TASK ITEM
Could you report every line from the entries that includes the word "forecast"?
BEGIN SOURCE INFORMATION
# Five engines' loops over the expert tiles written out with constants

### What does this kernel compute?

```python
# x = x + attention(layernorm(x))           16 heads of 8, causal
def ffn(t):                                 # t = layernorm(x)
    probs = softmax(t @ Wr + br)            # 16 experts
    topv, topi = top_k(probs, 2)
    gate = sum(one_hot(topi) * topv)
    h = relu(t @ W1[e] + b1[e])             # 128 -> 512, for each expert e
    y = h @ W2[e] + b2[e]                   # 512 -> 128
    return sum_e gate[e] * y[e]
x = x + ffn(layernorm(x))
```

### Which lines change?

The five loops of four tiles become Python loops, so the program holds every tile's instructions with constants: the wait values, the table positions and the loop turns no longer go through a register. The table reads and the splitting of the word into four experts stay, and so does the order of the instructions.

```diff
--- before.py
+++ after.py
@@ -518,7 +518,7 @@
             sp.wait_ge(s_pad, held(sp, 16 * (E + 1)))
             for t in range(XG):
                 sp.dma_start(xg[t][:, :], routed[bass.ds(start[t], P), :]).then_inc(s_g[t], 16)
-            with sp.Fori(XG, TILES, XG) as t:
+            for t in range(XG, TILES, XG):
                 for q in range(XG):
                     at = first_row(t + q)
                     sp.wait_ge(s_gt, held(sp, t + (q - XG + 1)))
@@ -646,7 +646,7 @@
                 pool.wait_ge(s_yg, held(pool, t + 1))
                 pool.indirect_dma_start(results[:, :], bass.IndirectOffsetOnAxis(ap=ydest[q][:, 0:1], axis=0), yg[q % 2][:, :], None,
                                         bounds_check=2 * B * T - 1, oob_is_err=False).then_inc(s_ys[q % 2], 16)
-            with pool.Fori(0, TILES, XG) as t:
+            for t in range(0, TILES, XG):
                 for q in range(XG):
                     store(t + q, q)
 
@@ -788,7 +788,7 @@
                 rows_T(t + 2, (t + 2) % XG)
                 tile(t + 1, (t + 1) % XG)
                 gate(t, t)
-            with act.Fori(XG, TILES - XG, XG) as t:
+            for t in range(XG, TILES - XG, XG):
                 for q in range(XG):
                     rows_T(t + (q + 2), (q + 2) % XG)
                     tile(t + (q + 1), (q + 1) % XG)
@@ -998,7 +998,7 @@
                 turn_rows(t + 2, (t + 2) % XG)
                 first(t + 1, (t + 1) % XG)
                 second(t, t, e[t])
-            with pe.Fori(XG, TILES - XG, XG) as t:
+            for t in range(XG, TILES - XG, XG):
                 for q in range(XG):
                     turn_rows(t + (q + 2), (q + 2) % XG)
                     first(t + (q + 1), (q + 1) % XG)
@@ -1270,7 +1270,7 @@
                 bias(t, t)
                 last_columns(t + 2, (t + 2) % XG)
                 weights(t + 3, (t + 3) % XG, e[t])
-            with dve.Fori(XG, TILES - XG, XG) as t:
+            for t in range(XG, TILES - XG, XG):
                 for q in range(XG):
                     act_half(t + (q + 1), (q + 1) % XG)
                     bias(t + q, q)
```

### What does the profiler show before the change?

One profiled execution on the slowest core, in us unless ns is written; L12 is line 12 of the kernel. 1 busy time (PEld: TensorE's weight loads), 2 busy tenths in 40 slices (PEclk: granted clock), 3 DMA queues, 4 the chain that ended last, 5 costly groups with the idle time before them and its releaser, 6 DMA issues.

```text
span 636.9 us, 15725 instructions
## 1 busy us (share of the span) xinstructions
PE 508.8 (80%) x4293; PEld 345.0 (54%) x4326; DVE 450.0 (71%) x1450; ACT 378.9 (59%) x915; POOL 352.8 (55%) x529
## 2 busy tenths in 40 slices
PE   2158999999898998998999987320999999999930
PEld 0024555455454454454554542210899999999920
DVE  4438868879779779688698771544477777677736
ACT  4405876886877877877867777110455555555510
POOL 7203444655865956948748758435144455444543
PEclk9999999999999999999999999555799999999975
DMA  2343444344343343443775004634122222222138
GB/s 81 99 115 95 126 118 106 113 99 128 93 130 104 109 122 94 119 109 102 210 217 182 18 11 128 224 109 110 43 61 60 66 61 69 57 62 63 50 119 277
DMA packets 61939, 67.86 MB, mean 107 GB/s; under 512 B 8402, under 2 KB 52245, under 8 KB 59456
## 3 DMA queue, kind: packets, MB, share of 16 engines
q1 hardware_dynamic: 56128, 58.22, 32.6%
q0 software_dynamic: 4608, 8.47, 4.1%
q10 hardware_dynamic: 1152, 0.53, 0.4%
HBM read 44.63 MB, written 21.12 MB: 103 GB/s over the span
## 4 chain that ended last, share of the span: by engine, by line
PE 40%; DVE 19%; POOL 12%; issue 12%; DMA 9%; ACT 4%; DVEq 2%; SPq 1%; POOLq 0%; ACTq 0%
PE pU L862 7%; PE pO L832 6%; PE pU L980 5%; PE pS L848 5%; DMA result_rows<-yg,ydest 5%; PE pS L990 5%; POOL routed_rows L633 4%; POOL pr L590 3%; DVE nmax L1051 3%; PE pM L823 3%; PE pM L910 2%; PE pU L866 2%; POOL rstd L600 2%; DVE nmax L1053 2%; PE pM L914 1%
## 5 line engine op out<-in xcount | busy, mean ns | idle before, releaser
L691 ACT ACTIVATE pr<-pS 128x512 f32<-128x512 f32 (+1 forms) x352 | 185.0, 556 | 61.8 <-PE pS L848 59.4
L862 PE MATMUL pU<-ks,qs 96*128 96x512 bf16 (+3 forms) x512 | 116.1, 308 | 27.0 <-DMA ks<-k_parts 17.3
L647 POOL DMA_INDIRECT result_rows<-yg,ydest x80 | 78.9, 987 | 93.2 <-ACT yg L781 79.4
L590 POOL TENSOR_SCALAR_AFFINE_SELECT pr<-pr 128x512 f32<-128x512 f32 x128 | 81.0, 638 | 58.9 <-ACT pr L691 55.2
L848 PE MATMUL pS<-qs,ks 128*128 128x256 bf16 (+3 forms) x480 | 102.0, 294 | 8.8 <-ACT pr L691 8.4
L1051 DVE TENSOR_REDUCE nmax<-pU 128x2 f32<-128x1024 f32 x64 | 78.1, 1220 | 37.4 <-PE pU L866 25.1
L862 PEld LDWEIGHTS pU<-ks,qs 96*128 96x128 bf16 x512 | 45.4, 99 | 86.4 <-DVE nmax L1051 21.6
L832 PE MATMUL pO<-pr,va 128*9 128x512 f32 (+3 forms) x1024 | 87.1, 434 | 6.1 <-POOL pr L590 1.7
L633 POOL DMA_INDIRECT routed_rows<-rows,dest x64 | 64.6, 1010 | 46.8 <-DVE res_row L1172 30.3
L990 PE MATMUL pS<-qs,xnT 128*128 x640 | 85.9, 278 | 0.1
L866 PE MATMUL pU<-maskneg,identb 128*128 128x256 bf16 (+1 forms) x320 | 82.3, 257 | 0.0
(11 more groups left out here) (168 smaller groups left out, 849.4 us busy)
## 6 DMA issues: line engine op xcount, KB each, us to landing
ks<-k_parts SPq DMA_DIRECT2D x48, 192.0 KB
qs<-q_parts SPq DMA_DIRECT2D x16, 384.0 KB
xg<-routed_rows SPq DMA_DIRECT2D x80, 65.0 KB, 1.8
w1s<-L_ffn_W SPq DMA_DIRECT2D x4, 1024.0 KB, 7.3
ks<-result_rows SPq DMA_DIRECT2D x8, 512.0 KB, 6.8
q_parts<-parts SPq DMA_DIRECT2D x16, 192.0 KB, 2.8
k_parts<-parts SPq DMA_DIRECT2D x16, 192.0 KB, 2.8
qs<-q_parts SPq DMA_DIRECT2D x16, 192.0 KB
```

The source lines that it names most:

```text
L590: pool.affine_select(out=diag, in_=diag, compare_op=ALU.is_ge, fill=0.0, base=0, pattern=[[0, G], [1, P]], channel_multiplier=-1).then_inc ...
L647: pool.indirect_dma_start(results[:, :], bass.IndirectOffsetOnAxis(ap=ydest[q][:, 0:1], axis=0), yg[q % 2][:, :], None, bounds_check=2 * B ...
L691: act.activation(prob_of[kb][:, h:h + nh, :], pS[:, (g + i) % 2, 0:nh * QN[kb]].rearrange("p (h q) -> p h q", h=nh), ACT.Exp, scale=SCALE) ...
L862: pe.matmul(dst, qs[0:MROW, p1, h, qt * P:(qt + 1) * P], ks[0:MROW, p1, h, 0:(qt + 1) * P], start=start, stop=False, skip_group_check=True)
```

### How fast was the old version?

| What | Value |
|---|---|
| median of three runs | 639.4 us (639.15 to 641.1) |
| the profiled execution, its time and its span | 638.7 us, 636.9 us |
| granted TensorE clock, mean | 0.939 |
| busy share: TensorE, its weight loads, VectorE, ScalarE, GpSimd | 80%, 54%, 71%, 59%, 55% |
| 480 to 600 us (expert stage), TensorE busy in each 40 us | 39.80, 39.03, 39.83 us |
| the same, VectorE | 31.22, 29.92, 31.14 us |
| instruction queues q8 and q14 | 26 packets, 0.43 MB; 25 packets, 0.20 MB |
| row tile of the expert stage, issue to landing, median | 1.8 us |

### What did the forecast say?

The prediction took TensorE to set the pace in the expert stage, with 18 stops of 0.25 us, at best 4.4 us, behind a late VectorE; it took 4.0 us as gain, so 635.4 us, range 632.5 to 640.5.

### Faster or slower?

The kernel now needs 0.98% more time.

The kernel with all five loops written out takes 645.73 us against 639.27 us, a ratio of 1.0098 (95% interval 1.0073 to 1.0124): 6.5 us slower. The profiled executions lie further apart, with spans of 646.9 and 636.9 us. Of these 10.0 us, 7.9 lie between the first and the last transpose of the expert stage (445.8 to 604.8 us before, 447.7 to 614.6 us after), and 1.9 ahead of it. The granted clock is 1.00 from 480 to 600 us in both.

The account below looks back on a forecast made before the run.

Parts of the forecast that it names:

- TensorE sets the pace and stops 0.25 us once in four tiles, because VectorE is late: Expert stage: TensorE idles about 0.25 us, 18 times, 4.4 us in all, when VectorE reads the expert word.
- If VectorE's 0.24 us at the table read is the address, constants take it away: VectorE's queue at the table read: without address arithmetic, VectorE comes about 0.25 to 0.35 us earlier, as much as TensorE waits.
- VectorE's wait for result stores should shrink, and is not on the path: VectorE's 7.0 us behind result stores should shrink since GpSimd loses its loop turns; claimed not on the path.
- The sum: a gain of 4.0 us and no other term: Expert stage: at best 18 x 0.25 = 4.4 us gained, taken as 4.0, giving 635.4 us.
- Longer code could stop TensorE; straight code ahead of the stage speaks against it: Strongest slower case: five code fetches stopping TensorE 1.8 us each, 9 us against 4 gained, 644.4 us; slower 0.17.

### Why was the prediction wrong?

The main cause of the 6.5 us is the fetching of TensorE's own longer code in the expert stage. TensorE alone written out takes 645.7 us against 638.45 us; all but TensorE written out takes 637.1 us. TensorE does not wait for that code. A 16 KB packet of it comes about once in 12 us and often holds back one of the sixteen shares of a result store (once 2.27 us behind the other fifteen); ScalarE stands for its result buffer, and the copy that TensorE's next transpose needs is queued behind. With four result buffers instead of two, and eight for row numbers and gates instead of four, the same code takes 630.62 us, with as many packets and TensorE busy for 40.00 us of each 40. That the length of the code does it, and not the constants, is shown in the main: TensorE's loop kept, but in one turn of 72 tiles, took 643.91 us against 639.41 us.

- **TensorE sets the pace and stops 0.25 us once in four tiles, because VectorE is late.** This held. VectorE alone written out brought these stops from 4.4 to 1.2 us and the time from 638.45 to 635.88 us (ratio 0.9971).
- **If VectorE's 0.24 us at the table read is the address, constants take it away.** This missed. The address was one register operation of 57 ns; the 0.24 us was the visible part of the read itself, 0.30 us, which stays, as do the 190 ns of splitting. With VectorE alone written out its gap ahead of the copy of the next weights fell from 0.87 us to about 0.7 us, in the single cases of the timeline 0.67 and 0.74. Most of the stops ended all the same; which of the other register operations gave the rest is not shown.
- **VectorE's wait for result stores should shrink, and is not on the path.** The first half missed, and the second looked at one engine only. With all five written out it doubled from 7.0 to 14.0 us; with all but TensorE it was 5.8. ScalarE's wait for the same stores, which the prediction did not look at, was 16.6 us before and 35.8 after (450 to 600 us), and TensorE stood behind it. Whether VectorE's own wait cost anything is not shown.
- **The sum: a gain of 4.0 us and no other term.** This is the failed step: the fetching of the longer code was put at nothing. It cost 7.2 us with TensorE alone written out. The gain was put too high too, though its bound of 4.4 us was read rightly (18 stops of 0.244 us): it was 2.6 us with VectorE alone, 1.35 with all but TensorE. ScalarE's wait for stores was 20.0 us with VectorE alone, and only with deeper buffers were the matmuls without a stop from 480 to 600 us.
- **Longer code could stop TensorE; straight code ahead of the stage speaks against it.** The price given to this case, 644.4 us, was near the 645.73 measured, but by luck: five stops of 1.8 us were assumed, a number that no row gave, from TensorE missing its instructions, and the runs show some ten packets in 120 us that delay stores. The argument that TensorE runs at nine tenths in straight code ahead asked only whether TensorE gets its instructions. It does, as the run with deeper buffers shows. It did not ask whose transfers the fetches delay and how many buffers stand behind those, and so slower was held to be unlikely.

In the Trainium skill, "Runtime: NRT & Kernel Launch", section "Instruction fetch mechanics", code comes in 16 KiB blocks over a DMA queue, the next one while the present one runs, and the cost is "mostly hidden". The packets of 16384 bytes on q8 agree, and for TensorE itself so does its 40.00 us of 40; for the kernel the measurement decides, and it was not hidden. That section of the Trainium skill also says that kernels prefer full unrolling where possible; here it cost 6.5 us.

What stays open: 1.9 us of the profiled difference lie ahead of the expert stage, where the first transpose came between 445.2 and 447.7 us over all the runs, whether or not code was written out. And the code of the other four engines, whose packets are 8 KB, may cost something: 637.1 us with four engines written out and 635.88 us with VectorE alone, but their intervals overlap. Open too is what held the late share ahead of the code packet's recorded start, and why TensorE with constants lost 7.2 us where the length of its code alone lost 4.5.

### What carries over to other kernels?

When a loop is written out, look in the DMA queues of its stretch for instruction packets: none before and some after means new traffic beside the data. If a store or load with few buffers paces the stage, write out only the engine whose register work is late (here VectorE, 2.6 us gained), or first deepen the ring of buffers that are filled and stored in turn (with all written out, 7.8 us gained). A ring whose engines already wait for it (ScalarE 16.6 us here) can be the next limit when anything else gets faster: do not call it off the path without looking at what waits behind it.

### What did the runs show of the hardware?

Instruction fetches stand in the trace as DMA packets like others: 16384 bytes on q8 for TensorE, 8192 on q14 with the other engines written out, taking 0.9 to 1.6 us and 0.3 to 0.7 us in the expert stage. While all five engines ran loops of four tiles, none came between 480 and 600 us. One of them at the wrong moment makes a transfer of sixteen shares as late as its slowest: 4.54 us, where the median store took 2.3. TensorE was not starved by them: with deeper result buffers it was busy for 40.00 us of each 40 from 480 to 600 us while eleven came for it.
END SOURCE INFORMATION
ANSWER
### What did the forecast say?
The account below looks back on a forecast made before the run.
Parts of the forecast that it names:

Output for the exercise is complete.